In many ways, the Human Microbiome Project is more ambitious than the Human Genome Project was at the beginning.

"Next generation DNA sequencing technology, which enables us to produce genetic sequences quickly and accurately, has finally reached a state where such a large project is possible," said Dr. Richard Gibbs, director of the BCM Human Genome Sequencing Center.

The effort will start with determining the genetic sequence of various bacteria that colonize humans, he said. Then researchers plan to look for variation among individuals and populations.

"Are there different types or combinations?" said Weinstock. "Is there one type of flora in this group of people and another in a different group?"

Then the project will transition into metagenomics – determining the genetic sequence of communities of bacteria that colonize human beings.
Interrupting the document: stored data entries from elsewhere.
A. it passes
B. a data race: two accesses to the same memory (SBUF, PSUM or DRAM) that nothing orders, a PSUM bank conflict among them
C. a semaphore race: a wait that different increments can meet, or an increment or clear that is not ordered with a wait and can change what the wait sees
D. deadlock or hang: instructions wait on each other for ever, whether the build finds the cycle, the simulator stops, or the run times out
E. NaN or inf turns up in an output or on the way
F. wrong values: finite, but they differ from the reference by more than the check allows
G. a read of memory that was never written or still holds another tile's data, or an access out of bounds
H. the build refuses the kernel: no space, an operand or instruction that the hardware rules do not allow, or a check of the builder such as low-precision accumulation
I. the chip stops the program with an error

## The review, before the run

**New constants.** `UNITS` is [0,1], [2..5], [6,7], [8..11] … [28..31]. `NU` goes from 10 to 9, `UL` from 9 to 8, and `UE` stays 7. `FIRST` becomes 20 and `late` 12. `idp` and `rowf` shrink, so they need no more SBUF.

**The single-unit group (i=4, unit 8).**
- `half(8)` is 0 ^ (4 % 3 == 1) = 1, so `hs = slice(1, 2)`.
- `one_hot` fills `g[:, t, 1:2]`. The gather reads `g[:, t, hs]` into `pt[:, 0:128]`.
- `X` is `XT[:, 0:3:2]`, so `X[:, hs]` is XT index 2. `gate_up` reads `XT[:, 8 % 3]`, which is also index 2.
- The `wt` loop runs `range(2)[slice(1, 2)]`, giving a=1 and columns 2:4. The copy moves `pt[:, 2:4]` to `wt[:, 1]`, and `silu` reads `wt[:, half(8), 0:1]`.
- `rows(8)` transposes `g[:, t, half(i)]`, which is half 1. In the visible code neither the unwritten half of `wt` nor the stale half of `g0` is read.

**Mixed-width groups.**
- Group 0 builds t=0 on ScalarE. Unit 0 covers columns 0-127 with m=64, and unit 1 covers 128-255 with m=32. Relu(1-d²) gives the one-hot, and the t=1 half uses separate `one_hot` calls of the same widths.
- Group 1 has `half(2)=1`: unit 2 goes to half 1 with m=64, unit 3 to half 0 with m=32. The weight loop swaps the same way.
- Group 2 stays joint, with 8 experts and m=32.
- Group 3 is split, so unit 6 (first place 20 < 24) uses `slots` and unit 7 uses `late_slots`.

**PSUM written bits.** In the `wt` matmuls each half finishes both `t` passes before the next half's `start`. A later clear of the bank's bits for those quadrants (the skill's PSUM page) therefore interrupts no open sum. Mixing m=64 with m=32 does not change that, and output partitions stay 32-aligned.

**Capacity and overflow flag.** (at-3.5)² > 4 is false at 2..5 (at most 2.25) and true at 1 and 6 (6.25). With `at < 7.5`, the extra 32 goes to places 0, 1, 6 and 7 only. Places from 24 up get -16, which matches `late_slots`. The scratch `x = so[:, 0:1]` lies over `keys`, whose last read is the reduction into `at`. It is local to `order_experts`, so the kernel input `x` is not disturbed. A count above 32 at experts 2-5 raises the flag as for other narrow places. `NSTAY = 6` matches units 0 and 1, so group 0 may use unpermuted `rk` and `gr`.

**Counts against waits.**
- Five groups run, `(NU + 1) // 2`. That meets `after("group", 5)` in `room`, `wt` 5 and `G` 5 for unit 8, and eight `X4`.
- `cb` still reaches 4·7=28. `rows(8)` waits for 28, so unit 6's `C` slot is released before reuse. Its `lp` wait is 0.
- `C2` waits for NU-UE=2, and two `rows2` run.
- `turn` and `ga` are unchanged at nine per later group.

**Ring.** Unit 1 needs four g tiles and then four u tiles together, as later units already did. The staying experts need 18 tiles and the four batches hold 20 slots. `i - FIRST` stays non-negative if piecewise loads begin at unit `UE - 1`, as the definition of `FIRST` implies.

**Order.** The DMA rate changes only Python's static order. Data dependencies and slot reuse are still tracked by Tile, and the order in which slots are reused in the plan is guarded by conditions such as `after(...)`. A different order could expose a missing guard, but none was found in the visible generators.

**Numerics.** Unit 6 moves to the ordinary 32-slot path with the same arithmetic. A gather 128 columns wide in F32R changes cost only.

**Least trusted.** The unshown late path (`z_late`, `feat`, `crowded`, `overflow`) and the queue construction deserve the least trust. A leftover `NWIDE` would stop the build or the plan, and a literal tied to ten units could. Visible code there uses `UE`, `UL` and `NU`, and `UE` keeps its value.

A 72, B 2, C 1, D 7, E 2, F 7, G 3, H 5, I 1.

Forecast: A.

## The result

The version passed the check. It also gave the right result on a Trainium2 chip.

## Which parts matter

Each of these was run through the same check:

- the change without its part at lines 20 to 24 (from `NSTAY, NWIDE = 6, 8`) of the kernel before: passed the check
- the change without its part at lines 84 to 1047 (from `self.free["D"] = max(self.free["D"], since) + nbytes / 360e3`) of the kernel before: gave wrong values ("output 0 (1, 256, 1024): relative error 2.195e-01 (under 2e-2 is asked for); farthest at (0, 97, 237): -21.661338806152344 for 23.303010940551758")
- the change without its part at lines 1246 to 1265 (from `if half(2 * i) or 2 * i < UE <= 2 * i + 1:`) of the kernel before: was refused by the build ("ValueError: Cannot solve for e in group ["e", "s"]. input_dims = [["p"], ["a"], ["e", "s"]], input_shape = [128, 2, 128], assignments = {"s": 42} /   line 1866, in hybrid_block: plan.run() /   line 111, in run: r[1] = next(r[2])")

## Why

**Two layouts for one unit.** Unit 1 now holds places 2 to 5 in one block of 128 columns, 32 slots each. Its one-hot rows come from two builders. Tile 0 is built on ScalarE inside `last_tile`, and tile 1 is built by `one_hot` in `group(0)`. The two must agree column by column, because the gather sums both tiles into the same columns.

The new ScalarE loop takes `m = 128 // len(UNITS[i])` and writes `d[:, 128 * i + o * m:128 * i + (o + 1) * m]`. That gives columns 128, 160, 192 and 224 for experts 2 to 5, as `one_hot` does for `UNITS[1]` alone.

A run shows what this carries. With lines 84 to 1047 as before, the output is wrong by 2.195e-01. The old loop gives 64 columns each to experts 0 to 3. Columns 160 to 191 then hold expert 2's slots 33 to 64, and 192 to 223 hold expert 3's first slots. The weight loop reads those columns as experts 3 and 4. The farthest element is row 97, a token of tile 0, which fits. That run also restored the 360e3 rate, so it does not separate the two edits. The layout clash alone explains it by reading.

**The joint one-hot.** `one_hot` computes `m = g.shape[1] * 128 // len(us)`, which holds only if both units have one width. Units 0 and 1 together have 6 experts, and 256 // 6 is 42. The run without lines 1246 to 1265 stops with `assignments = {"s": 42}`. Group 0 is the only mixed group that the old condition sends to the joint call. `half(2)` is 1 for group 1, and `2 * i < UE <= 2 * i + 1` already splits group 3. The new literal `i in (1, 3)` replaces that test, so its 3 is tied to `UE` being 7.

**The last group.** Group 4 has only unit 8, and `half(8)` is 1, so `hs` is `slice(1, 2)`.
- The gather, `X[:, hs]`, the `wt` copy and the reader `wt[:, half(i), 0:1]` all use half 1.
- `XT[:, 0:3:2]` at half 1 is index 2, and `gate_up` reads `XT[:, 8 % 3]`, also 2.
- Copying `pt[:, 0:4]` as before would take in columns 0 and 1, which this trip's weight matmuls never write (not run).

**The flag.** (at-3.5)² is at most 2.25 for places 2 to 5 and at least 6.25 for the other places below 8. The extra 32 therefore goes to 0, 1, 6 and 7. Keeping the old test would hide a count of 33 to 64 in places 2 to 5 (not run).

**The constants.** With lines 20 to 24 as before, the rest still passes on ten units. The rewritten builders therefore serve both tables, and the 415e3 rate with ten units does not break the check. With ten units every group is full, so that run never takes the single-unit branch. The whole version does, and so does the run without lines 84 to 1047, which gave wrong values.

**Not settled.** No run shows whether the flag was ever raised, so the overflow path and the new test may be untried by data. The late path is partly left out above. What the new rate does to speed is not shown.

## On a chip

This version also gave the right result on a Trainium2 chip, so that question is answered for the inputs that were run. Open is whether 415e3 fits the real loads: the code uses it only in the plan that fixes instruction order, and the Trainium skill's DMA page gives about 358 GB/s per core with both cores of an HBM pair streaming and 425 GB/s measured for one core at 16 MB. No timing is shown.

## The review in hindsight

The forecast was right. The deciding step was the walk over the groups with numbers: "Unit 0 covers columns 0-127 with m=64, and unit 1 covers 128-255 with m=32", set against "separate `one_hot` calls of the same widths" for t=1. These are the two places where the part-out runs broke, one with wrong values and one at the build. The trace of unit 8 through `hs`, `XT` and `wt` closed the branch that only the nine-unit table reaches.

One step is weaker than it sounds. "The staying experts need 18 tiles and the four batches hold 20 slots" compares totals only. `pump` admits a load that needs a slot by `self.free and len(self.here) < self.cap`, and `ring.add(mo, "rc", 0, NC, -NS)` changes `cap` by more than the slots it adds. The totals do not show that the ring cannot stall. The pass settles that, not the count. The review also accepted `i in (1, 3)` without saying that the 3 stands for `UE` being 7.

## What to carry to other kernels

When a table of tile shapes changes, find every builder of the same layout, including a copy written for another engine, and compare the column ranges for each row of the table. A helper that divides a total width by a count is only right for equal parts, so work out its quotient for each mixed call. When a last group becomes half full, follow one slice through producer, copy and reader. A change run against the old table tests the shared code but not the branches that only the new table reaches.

"We are colonized by thousands of species of bacteria," said Weinstock. "There are only 20,000 or so genes in my genome and all my cells have the same genes. Each bacterium has on the order of 1,000 genes, but there are thousands of species of bacteria and each has different genes. That means there are millions of bacterial genes in you. Collectively, they are a metagenome. You carry them with you, and the activity of their genes affects you. We want to do the DNA sequencing on the community itself."

"One of the major selective forces in all evolution has been micro-organisms," said Weinstock. "Nothing has happened in evolution that didn't have microbes crawling all over it."